High-Risk Sexual Behavior and Depressive Symptoms
This study showed that URAI with all types of partners—committed, casual, and commercial—is associated with incident HIV/STI among MTFs. Increased episodes of RAI may increase the likelihood of 1 or more of these episodes being unprotected.
An association between negative affect and HIV risk behavior or infection has been inconsistently observed over the years.41,42 One review concluded that this association is best examined with a prospective study in a well-defined population with a clearly defined measure of negative affect.43 The current prospective study of MTFs suggests that depressed affect (high CES-D score) is indeed predictive of both high-risk sexual behavior and a new HIV/STI.
Gender Abuse
Gender abuse among younger MTFs apparently causes both depressive symptoms and high-risk sexual behavior, which then cause HIV/STI. Younger MTFs would appear to be extremely vulnerable psychologically to gender abuse. This may reflect their limited coping skills for blunting the effects of gender abuse on their emotional well-being. Older MTFs, by contrast, would appear to be comparatively resilient psychologically to gender abuse. This may reflect their improved coping skills for blunting the effects of gender abuse on their emotional well-being. The psychological vulnerability of younger MTFs to gender abuse apparently causes them to engage in high-risk sexual behavior and ultimately become HIV/STI infected. Younger MTFs who are depressed and abused may not possess the ability or inclination to negotiate condom use. By contrast, older MTFs who are depressed or abused may possess a higher ability and inclination to negotiate condom use.
Conclusions
Even with developments in preexposure prophylaxis for HIV, future interventions will need to contain elements aimed at reducing demonstrated risk factors.44 Future HIV interventions among MTFs should be designed in part to confront gender abuse.
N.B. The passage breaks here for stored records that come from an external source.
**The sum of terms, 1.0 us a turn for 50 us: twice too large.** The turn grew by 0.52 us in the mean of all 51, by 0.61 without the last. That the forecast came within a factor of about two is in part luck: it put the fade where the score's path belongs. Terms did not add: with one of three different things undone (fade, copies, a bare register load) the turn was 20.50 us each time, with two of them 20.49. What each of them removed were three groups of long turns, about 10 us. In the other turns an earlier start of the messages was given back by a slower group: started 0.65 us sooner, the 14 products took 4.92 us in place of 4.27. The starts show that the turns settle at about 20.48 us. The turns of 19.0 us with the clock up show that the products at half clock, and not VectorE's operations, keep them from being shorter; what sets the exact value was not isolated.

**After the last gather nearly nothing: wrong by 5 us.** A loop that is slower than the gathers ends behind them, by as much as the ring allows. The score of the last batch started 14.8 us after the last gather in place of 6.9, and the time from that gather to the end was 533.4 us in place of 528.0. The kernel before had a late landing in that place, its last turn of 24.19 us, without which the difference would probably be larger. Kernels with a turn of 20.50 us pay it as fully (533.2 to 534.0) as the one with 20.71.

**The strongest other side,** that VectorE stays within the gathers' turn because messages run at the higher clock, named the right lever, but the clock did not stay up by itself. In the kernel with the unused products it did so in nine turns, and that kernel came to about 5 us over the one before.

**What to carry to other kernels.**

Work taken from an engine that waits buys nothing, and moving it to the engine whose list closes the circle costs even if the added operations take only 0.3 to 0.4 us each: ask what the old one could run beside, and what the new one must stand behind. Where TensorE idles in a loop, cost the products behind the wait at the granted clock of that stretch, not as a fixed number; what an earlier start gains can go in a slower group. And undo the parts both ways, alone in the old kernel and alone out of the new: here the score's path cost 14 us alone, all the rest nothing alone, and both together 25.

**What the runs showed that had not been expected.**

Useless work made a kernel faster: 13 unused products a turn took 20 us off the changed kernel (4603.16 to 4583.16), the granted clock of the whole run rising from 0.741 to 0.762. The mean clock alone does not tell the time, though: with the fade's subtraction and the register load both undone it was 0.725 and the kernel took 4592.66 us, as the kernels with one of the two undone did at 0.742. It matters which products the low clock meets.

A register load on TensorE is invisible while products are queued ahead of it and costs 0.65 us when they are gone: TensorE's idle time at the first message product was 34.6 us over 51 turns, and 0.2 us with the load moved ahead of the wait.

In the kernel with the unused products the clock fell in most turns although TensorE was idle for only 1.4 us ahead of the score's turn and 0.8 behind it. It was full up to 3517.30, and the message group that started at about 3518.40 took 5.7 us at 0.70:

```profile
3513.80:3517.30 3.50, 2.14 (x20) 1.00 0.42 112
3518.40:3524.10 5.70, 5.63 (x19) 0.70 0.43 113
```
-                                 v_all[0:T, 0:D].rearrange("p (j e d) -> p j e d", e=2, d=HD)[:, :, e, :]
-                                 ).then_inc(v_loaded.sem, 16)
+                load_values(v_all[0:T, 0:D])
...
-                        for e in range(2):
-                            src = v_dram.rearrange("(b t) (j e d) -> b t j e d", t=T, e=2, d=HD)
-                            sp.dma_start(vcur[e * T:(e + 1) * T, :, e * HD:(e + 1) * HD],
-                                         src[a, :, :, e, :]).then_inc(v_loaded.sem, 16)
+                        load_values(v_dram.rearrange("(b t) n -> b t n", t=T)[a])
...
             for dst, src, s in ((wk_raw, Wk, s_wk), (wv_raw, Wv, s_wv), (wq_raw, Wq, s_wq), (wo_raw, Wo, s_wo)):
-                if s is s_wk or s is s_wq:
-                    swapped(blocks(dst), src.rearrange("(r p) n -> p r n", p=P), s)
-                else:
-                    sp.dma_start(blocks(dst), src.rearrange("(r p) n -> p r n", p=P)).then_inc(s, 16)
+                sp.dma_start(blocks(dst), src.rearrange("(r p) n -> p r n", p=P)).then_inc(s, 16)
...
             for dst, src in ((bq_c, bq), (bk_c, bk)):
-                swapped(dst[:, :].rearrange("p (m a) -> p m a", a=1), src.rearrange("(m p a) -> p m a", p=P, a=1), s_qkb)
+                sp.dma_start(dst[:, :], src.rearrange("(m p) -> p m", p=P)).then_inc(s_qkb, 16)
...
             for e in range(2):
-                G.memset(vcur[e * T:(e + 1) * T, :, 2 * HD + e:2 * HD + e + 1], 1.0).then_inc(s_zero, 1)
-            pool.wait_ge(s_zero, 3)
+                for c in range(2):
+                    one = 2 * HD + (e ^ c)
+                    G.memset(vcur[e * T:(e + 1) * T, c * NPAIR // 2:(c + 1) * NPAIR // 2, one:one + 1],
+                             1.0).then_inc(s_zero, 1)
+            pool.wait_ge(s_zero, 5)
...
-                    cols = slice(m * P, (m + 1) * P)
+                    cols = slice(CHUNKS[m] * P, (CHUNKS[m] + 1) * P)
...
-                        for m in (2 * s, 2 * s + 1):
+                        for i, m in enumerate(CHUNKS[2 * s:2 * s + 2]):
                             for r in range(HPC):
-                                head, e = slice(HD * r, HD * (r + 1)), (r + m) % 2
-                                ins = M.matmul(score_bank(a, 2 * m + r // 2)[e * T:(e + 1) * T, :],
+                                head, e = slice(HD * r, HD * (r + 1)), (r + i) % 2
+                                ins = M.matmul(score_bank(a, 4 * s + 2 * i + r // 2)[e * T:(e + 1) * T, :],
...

The lower incidence of HIV/STI infection among older MTFs (aged 30–62 years), combined with their apparent skills for dealing with gender abuse, suggest that they may be enlisted to teach their younger counterparts what they have learned about coping with this abuse. The feasibility of such an intervention is suggested by a qualitative study showing that older “trans mothers,” who have gained experience about practicing HIV prevention in the context of social and economic adversity, are eager to share their experiences with younger MTFs.45
Our findings, and their interpretations, should be understood in the context of the limitations of this study. The sample of MTFs used in this study, although diverse, was not randomly selected, and STIs were used as biological markers or proxies for HIV infection. Moreover, causal inferences about risk factors for HIV/STIs were necessarily limited by the nonexperimental research design.
Human Participant Protection
All research protocols were approved and monitored by the institutional review board of the National Development and Research Institutes.